Statistical Analysis

We evaluated the relationship between each region of interest’s MTT and each angiographic finding by using univariate and multivariate analyses. The univariate analyses of the relationship between each region of interest’s MTT and the angiographic stages of ICA, PCA, development of Moyamoya vessels, and LMA were performed by using the Spearman rank correlation test. Multiple linear regression was used in the multivariate analysis. The multivariate analysis model included all angiographic factors (stages of ICA, PCA, Moyamoya vessels, and LMA), patient age, and clinical type (TIA type = 1, hemorrhagic type = 2).
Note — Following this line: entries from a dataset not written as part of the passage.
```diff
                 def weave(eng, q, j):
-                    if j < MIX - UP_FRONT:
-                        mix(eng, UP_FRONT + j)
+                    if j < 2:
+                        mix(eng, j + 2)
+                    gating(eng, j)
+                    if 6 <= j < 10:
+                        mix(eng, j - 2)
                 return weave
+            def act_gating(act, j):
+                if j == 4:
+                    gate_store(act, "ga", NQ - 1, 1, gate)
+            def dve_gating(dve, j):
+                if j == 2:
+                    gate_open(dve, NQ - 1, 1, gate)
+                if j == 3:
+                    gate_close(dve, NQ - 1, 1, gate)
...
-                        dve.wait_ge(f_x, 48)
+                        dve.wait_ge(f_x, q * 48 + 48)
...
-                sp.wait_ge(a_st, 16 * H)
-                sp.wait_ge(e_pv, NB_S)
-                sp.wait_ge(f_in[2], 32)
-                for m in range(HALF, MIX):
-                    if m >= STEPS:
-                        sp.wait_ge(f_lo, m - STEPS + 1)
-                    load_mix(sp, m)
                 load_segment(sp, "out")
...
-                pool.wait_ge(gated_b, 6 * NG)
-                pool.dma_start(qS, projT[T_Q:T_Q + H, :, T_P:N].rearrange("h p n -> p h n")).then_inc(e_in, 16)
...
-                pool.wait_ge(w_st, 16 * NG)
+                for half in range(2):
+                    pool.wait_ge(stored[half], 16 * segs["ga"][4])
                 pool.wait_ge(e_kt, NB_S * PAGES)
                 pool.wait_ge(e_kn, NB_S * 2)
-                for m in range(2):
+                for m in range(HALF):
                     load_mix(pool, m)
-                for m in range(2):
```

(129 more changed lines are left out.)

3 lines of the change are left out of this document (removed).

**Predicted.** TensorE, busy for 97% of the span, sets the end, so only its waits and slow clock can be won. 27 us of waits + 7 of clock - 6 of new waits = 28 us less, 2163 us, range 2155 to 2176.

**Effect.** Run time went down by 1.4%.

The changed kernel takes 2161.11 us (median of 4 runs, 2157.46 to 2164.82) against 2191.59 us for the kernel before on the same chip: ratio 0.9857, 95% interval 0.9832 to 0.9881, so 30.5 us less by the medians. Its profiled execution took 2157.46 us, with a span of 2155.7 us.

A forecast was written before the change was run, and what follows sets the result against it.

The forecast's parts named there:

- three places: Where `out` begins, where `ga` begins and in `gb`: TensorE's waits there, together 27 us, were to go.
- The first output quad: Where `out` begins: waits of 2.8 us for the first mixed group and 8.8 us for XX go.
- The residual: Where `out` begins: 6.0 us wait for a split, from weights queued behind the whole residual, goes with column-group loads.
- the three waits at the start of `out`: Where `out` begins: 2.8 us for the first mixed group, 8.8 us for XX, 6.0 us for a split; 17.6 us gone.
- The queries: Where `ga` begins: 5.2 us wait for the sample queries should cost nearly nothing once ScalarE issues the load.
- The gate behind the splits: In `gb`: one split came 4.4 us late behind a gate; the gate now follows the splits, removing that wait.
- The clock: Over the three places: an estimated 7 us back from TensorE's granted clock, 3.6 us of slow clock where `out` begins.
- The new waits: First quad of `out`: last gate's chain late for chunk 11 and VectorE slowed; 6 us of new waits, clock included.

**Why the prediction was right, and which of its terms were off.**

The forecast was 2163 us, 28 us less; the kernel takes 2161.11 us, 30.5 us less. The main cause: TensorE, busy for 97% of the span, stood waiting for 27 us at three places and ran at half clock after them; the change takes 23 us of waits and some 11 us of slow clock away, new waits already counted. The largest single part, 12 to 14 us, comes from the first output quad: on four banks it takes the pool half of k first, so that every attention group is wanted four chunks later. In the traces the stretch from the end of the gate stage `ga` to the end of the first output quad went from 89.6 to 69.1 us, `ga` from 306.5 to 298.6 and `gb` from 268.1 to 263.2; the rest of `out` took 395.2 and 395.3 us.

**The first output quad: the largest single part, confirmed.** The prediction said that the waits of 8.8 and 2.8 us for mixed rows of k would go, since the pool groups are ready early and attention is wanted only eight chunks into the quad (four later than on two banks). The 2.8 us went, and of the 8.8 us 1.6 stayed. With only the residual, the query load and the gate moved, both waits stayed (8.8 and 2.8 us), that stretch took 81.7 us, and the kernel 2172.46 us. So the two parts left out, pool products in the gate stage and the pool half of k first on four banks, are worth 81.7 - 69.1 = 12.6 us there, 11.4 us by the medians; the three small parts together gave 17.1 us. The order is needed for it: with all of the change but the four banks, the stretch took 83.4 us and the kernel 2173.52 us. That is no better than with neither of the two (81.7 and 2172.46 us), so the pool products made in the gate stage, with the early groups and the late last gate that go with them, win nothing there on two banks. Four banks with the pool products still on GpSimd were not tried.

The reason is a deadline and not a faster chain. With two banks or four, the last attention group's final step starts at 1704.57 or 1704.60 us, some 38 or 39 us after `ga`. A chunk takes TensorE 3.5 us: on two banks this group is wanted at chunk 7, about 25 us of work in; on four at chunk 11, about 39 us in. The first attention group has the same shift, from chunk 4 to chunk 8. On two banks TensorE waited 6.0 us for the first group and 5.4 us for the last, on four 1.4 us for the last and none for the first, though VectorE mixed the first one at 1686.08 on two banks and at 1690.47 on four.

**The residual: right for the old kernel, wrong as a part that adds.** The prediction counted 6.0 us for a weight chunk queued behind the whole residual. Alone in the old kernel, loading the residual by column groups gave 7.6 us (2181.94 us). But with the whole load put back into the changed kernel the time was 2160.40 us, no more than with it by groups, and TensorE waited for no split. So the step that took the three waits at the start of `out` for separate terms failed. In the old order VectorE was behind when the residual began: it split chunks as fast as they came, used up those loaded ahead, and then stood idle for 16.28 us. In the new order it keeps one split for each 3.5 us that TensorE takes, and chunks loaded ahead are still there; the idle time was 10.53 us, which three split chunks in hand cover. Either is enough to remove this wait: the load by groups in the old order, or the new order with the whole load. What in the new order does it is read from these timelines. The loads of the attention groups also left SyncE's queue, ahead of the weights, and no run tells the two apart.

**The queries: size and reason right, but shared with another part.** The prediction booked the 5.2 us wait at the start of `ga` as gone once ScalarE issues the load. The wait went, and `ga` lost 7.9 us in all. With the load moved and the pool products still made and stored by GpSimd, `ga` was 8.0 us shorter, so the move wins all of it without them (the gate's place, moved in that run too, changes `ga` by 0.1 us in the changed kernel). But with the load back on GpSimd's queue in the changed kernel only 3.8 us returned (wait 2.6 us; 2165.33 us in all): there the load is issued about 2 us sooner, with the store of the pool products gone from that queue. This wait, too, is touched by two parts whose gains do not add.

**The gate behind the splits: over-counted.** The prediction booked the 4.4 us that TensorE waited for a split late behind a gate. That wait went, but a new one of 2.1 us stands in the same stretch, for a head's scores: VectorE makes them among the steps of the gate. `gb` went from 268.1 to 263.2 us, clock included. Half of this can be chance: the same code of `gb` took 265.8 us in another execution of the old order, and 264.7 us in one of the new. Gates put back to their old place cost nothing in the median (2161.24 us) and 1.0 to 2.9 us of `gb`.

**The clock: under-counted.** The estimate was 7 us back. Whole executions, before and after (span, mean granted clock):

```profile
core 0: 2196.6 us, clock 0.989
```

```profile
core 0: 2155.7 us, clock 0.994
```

A P value < .05 was considered statistically significant in this study. All statistical analyses were performed with StatView version 5.0 (SAS Institute Inc., Cary, NC).

Results

The stage distribution of stenotic or occlusive lesions in the ICA system of the 40 hemispheres was as follows: stage 1, 6 hemispheres; stage 2, 3 hemispheres; stage 3, 9 hemispheres; stage 4, 13 hemispheres; stage 5, 6 hemispheres; stage 6, 3 hemispheres. Of the 20 patients, 5 (25%) were found to have steno-occlusive lesions in one or both PCAs. Eight PCAs (20%) of the 40 sides showed steno-occlusive change. The stage distribution of the 40 PCAs of the 20 patients was as follows: stage 1, 32 arteries; stage 2, 1 artery; stage 3, 5 arteries; and stage 4, 2 arteries. The grade distribution of the Moyamoya vessels was as follows: stage 1, 9 hemispheres; stage 2, 22 hemispheres; stage 3, 5 hemispheres; and stage 4, 4 hemispheres. The grade distribution of the leptomeningeal vessels was as follows: stage 1, 4 hemispheres; stage 2, 8 hemispheres; stage 3, 8 hemispheres; stage 4, 20 hemispheres.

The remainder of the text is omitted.